Ein paar Jahre später ließ Gene Sullivan seine Heimat Texas hinter sich. Während der Fahrt nach Oklahoma verfasste er “When My Blue Moon Turns To Gold Again” (Internet-Archiv, USA). Das Lied kreist um gemeinsame Erinnerungen und um die Hoffnung, die Geliebte wieder zu sehen - dann würde sich der “Blue Moon” zurück in “Gold” verwandeln.
1947 nahm Bill Monroe “Blue Moon of Kentucky” (Internet-Arcvhiv, USA) auf: Seine Geliebte bricht in einer Mondnacht auf, er bleibt traurig zurück. Der Blue Moon möge weiter auf sie scheinen, heißt es in diesem Klassiker der Bluegrass-Music.
Elvis Presley spielte alle drei genannten Blue-Moon-Songs ein (z.B. When My Blue Moon Turns to Gold Again, Youtube-Link, USA). Mitte der Fünfzigerjahre taufte er sogar seine Band “Blue Moon Boys”.
Erstand einst mein Vater: Elvis Presley, When My Blue Moon Turns To Gold Again
Der Blue Moon war also bereits Sinnbild von Liebeskummer, Einsamkeit und Sehnsucht, bevor er ab 1980 als astronomisch-kalendarisches Phänomen im heutigen Sinn berühmt wurde.

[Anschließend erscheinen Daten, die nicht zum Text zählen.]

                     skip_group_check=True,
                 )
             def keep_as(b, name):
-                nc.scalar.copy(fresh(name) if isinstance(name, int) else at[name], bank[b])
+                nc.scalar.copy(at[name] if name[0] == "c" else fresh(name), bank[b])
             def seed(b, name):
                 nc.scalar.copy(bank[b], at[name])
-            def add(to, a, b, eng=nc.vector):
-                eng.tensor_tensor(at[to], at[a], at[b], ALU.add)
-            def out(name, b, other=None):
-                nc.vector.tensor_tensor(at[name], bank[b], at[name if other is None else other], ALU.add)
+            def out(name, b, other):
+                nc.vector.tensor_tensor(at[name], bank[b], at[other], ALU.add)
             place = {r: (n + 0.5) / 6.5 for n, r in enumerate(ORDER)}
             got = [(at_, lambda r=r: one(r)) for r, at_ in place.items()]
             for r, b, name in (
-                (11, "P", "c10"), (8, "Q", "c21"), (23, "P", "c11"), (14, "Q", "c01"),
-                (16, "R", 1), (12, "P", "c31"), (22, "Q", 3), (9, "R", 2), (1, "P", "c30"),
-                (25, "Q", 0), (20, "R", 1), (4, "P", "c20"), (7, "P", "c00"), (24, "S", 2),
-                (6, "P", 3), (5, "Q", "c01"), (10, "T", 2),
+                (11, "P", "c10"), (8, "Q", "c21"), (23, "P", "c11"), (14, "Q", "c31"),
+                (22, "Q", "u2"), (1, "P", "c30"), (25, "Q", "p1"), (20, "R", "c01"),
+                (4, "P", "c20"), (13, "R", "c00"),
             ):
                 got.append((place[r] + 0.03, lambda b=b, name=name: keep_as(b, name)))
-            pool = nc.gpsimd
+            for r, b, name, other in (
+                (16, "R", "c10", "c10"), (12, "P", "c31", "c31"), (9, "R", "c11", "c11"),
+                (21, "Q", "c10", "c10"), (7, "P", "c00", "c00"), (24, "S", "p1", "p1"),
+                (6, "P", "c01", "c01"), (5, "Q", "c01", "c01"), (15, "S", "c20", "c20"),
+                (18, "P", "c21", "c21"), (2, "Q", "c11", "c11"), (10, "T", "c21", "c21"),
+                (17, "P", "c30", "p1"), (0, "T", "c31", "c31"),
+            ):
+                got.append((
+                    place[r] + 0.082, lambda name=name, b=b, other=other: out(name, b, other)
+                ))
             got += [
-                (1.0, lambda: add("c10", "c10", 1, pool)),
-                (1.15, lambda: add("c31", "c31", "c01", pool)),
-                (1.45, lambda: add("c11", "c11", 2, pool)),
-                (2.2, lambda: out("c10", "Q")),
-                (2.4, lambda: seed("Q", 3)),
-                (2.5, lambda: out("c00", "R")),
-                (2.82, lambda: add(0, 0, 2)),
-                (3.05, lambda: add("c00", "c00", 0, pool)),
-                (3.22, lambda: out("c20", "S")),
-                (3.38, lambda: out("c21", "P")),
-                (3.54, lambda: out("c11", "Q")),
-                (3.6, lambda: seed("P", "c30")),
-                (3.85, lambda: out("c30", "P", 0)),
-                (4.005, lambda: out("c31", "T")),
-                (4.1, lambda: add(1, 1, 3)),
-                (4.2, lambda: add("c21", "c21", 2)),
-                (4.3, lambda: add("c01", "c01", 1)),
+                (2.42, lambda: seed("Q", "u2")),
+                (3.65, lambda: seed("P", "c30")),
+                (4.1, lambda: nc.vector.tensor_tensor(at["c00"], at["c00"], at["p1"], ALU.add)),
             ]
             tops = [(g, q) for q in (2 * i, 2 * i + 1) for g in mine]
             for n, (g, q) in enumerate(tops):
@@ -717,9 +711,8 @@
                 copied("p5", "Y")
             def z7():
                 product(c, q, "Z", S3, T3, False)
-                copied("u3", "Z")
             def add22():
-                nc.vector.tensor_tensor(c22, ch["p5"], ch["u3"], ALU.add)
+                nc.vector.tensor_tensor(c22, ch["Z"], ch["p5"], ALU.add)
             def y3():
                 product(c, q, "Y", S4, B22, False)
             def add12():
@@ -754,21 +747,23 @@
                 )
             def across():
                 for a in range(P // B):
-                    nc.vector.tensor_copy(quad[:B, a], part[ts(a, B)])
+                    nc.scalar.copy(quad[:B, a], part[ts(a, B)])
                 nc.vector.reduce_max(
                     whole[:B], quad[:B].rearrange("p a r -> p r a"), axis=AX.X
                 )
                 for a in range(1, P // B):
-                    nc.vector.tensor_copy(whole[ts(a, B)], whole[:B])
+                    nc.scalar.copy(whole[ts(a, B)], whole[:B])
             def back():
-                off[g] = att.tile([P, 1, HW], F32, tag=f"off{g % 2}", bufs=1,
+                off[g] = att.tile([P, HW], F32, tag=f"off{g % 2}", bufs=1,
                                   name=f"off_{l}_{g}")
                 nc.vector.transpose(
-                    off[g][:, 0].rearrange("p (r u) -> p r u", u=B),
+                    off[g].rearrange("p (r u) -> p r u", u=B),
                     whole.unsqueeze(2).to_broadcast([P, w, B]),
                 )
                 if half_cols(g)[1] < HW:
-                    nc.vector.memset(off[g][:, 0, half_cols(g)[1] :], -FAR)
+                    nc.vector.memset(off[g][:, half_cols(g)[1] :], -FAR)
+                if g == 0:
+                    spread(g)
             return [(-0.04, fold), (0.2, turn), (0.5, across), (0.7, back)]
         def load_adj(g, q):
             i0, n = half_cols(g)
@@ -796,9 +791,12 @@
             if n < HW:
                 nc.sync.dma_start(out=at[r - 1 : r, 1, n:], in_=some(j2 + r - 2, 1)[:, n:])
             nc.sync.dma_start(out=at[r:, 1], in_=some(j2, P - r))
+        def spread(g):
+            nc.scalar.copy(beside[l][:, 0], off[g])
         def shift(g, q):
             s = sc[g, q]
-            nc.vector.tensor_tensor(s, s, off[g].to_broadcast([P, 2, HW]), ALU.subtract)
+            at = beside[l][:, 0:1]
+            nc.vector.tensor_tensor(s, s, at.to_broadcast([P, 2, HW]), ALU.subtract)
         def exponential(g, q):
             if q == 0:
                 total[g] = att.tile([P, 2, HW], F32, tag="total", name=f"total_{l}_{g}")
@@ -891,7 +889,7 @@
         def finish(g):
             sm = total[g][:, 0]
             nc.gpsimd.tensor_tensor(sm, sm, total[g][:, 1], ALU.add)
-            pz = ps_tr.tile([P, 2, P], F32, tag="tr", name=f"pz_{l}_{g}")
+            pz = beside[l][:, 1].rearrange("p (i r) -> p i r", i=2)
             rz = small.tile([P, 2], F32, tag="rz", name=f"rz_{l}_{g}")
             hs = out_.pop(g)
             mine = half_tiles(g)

Weitere Blue-Moon-Songs folgten. Rosanne Cash, Tochter des legendären Country-Stars Johnny Cash, sang 1981 ein bitteres “Blue Moon With Heartache” (Youtube-Link, USA) - voller Wehmut über die erloschene Liebe in einer gerade noch bestehenden Beziehung.

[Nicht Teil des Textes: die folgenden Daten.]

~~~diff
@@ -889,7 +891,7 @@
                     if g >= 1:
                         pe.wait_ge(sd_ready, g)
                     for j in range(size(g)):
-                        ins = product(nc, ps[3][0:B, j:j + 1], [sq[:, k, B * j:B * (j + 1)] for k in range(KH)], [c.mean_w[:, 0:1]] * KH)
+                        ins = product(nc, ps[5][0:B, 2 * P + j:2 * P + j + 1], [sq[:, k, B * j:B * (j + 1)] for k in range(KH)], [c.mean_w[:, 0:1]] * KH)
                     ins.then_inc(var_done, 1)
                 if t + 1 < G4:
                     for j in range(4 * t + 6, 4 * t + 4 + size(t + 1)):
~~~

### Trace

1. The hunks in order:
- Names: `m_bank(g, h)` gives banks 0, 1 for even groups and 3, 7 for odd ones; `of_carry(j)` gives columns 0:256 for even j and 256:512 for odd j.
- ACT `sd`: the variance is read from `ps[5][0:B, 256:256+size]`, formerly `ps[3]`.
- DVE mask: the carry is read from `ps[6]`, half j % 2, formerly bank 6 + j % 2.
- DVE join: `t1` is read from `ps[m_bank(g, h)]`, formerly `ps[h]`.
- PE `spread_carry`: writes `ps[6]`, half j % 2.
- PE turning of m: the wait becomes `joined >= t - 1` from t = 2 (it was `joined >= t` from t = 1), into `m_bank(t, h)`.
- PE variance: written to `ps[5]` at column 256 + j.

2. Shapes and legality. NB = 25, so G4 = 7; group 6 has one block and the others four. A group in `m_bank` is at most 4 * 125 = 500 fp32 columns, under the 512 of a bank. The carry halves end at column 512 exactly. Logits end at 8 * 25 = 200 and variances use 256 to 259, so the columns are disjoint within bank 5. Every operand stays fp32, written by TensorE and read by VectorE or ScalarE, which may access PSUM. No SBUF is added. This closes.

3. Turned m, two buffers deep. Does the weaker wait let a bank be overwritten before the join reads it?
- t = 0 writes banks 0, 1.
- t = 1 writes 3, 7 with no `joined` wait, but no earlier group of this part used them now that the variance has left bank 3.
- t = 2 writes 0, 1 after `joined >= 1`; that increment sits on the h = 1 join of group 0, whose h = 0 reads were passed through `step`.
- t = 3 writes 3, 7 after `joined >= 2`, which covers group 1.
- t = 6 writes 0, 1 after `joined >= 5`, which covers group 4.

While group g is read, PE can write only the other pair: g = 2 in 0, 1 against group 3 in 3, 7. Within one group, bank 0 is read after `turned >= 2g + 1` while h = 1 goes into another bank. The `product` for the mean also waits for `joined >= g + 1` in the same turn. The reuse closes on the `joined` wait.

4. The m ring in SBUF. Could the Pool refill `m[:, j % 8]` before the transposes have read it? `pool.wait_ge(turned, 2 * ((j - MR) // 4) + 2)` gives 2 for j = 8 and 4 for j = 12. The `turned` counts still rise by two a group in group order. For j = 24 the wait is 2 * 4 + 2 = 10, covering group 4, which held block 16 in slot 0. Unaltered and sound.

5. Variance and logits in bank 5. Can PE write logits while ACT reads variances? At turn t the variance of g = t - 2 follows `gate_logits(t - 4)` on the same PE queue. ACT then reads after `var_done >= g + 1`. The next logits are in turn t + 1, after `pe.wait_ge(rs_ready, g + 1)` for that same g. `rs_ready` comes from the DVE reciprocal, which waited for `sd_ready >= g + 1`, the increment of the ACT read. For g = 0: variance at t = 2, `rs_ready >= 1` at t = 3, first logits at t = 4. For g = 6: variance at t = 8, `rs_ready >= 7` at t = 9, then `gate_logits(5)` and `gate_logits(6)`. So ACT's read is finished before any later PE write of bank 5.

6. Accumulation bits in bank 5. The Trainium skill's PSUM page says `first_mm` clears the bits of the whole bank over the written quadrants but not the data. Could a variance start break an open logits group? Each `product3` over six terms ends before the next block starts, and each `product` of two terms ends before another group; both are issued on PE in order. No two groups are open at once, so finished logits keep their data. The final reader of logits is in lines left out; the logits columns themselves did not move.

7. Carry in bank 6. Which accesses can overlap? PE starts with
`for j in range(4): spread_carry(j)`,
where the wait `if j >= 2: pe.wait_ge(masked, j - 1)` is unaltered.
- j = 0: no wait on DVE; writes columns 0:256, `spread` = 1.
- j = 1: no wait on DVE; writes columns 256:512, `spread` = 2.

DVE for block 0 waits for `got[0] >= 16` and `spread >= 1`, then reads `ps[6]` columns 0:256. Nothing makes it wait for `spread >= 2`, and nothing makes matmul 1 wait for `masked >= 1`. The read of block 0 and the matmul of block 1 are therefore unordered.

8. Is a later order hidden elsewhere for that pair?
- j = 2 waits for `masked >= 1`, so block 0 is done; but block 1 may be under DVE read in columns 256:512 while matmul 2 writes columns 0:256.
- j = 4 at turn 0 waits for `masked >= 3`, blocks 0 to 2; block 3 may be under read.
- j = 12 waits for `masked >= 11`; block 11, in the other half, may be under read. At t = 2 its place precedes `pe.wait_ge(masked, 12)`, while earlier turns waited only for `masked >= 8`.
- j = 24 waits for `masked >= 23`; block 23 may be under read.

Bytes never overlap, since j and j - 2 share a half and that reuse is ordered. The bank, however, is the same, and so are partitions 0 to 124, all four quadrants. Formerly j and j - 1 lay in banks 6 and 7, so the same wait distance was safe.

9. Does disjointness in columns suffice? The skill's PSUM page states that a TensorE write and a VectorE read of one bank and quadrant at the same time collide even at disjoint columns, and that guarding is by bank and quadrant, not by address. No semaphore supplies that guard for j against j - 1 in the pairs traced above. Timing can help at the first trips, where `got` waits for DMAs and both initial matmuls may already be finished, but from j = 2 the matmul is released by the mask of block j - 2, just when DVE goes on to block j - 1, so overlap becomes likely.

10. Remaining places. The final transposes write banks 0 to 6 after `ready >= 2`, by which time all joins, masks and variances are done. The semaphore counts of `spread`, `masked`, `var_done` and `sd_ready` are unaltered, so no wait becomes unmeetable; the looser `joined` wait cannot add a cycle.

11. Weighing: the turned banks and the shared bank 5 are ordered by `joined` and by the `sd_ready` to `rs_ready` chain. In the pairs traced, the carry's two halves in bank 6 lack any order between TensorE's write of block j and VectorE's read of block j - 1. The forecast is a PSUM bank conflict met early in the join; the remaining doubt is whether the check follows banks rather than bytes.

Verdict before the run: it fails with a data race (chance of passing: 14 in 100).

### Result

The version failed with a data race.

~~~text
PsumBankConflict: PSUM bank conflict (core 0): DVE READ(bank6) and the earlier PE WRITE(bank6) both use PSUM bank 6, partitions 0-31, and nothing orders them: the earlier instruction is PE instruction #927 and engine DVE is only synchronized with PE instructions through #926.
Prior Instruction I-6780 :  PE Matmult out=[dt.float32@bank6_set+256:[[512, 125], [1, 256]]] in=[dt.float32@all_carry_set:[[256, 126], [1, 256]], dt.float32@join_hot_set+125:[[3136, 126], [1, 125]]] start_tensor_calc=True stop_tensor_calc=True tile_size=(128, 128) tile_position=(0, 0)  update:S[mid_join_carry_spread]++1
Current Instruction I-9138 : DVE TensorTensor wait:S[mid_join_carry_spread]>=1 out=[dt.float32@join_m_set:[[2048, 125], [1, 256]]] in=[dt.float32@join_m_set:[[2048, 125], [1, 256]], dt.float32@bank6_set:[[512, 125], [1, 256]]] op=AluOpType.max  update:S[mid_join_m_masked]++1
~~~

1984 wollte Nanci Griffith in “Once In A Very Blue Moon” (Youtube-Link, USA) ihren ehemaligen Geliebten glauben machen, ihn nur noch sehr selten zu vermissen. Doch sie fühlt: Ein solch rarer Blue Moon Moment steht unmittelbar bevor.
Schwermütig ist auch der Song “Does That Blue Moon Ever Shine On You ?” (Youtube-Link, USA) aus dem Jahr 1996. Er stammt vom früh verstorbenen Country-Sänger Toby Keith: Bereut die, die er gehen ließ, das Ende der Beziehung so wie er? Leuchtet auf beide der selbe, traurige Mond herab?
Blau ist auch der Blue Moon nicht - es sei denn, man färbt ein Mondfoto entsprechend ein
In jedem Fall ist Blue Moon nur eine Redewendung, Teil von Songtiteln oder die Bezeichnung für ein kalendarisches Phänomen. Hätte unser Kalender einen anderen Startpunkt als den 1. Jänner, besäßen die Kalendermonate etwas andere Längen oder hätten wir die Kalenderreform von 1582 nicht umgesetzt, wären andere Vollmonde die Blue Moons.
An der Farbe des betreffenden Mondes ändert sich jedenfalls rein gar nichts, sofern man ihn nicht durch ein Blaufilter betrachtet.